ACTIVITY: Below are some records; quote exactly the lines from the one that contains "nt = seq // T" through the one that contains "done, i, past = 0, 0, 0", inclusive, and no others.

Records contained in a dataset

[Start of Attachment]

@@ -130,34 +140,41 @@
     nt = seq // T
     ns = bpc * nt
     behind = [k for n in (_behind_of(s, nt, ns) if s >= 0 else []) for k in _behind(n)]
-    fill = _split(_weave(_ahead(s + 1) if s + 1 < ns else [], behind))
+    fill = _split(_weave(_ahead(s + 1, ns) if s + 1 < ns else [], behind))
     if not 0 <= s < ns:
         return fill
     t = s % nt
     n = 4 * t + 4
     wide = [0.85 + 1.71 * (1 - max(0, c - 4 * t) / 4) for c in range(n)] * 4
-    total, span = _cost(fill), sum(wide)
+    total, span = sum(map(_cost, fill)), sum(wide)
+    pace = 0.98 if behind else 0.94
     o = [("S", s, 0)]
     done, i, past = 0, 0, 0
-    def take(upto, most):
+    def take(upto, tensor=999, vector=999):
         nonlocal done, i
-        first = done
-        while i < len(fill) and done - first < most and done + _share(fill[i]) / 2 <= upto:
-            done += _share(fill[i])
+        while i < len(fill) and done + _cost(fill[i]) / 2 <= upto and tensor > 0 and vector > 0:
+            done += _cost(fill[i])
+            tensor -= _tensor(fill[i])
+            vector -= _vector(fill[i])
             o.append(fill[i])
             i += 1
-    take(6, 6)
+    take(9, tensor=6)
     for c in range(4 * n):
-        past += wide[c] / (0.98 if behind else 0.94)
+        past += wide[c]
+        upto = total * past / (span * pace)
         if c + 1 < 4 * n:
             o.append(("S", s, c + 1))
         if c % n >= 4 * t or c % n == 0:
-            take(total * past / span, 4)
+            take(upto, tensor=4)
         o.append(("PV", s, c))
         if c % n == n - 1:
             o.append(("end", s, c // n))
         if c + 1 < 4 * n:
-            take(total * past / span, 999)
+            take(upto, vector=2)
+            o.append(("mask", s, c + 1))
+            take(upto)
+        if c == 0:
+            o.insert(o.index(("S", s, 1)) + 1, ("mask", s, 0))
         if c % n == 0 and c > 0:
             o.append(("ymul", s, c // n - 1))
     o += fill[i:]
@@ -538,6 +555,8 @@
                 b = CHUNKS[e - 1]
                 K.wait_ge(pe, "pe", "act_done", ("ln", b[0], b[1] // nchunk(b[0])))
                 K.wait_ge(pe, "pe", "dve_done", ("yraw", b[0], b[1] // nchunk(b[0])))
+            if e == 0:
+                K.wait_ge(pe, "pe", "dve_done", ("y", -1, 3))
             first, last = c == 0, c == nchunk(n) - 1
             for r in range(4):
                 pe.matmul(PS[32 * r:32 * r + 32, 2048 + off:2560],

[End of Attachment]

YOUR SOLUTION:
     nt = seq // T
     ns = bpc * nt
     behind = [k for n in (_behind_of(s, nt, ns) if s >= 0 else []) for k in _behind(n)]
-    fill = _split(_weave(_ahead(s + 1) if s + 1 < ns else [], behind))
+    fill = _split(_weave(_ahead(s + 1, ns) if s + 1 < ns else [], behind))
     if not 0 <= s < ns:
         return fill
     t = s % nt
     n = 4 * t + 4
     wide = [0.85 + 1.71 * (1 - max(0, c - 4 * t) / 4) for c in range(n)] * 4
-    total, span = _cost(fill), sum(wide)
+    total, span = sum(map(_cost, fill)), sum(wide)
+    pace = 0.98 if behind else 0.94
     o = [("S", s, 0)]
     done, i, past = 0, 0, 0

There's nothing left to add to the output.